What the exercise asks: For the entries below, work out how many lines contain the string "stop" and write only the number.

Dataset entries
____________

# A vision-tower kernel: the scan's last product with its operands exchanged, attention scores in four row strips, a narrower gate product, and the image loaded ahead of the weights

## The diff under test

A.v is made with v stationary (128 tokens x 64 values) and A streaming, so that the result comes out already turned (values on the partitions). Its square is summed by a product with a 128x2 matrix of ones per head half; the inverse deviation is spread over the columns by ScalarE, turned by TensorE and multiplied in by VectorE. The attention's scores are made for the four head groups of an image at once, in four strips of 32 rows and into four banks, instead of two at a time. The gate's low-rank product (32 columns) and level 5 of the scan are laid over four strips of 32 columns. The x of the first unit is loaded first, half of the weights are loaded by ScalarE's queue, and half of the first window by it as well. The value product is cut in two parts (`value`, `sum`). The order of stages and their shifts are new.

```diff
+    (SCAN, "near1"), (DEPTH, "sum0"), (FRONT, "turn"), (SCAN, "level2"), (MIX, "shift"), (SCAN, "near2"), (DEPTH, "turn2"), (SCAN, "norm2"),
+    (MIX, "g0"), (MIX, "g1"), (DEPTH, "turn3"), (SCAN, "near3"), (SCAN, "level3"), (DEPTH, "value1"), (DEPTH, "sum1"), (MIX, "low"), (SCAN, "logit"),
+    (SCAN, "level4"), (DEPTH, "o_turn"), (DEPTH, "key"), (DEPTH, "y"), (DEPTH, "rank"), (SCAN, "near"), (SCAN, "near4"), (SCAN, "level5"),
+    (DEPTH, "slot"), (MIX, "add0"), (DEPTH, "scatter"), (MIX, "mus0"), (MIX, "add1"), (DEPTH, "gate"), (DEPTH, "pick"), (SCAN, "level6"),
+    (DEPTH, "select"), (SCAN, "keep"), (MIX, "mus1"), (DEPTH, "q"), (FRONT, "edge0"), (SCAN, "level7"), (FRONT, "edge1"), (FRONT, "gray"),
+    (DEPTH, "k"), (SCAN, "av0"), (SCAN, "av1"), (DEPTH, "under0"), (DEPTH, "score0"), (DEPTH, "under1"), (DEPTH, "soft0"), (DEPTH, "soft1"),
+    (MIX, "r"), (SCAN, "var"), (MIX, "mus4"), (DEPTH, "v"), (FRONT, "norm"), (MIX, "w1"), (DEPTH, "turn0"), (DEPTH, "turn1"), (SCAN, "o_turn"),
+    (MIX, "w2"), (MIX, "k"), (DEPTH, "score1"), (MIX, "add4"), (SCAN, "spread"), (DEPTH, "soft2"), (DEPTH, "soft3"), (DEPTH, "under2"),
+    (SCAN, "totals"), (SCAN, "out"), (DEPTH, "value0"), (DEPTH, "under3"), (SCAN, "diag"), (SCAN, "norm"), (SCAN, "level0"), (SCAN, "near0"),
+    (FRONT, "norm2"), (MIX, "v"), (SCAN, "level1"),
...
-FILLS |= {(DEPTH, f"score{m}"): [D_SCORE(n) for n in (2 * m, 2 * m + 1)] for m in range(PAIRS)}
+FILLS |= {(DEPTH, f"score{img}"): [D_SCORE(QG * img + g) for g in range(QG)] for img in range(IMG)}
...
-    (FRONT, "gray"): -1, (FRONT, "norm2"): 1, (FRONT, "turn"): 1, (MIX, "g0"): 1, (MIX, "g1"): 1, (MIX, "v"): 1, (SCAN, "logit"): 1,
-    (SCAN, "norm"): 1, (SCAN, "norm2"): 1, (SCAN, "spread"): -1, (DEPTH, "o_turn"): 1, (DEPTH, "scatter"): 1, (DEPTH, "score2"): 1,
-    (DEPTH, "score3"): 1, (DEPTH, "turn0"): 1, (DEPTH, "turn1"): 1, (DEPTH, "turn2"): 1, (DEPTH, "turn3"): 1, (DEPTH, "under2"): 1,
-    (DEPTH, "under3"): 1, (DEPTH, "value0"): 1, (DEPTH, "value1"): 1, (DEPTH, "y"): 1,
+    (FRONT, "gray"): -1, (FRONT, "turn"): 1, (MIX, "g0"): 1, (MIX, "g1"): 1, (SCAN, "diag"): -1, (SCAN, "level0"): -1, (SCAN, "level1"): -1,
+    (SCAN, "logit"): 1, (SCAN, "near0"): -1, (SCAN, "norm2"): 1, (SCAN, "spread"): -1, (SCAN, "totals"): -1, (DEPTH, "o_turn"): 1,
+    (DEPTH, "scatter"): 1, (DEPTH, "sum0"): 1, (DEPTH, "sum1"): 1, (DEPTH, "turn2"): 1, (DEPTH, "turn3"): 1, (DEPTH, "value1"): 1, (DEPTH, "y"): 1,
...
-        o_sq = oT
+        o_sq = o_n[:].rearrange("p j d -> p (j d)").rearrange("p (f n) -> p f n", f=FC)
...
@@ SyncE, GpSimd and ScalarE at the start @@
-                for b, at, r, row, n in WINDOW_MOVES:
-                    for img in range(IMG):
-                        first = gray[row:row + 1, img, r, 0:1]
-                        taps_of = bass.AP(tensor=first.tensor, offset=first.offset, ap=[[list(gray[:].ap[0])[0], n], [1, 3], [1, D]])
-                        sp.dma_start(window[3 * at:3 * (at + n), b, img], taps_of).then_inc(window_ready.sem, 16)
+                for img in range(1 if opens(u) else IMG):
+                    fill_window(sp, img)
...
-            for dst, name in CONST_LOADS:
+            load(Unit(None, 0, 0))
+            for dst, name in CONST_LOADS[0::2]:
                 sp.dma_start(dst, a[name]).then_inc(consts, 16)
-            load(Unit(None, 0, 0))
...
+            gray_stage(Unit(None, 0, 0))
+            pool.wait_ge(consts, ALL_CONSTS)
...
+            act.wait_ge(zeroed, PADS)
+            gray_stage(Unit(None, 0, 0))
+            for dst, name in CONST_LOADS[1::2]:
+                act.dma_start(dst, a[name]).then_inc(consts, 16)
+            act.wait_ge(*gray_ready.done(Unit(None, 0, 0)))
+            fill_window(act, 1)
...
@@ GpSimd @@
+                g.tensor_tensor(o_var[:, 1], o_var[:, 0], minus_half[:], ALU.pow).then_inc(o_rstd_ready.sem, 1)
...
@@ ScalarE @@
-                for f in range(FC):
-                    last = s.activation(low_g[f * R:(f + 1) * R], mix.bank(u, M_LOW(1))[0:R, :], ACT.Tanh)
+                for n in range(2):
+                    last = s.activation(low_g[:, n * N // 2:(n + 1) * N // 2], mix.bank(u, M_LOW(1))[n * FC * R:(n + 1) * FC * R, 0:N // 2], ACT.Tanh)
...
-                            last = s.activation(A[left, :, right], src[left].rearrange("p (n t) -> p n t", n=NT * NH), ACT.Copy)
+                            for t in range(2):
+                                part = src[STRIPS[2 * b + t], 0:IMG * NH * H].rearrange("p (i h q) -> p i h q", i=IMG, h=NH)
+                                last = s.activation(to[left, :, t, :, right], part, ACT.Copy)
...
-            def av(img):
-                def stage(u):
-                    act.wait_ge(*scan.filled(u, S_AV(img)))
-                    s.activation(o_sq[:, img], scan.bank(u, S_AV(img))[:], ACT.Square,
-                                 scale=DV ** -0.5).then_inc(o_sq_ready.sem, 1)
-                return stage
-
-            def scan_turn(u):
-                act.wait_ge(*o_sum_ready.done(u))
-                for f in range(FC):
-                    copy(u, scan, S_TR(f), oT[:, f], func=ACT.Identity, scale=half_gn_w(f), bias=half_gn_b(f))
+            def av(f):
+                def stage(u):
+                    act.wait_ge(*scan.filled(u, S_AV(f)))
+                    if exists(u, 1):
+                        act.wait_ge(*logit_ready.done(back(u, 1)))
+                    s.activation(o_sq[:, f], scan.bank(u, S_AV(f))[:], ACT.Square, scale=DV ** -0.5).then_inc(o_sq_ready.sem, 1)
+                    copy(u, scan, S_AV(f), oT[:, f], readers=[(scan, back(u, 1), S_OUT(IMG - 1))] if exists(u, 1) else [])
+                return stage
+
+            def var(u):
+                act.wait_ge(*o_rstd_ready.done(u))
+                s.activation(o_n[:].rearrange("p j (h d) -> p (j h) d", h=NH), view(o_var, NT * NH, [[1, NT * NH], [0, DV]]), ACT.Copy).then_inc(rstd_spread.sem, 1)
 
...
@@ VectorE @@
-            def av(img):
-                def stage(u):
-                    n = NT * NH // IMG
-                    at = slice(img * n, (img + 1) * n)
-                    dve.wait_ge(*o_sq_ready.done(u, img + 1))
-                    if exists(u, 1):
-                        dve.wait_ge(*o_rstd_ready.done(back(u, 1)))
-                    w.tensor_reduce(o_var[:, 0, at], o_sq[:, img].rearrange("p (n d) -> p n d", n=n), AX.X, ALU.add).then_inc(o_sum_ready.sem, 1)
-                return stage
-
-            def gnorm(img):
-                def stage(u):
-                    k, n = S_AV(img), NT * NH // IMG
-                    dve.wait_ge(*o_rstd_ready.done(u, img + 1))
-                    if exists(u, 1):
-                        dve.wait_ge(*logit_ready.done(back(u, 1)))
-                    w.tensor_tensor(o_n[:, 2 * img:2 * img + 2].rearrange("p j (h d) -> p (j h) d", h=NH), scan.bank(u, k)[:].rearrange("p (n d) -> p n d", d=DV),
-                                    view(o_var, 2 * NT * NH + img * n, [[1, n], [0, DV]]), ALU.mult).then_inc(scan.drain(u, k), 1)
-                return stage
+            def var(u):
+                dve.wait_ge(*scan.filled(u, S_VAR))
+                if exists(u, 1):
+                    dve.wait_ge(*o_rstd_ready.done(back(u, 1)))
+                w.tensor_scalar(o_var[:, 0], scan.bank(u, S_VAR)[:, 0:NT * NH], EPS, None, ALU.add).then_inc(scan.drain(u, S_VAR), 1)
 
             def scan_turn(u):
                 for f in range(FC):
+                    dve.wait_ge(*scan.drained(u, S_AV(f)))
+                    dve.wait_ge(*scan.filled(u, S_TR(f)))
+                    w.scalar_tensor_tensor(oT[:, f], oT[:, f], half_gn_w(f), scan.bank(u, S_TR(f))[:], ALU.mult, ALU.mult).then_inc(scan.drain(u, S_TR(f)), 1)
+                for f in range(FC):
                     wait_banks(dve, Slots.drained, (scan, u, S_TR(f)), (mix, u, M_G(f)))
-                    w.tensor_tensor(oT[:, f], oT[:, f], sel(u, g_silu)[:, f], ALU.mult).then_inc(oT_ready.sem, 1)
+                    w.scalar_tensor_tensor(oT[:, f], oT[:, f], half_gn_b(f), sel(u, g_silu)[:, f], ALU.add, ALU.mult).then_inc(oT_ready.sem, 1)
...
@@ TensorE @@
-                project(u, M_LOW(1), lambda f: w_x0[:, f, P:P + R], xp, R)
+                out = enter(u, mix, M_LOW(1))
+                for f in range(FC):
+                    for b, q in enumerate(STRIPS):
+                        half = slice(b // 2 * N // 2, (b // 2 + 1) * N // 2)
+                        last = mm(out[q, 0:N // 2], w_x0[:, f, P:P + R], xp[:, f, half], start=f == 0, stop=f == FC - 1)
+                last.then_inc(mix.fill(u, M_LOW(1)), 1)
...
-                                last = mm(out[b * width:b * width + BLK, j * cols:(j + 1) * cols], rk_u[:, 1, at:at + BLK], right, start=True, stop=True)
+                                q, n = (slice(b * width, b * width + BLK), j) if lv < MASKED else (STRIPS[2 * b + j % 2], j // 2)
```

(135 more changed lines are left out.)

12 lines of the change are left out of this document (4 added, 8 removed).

____________

Worked solution: 2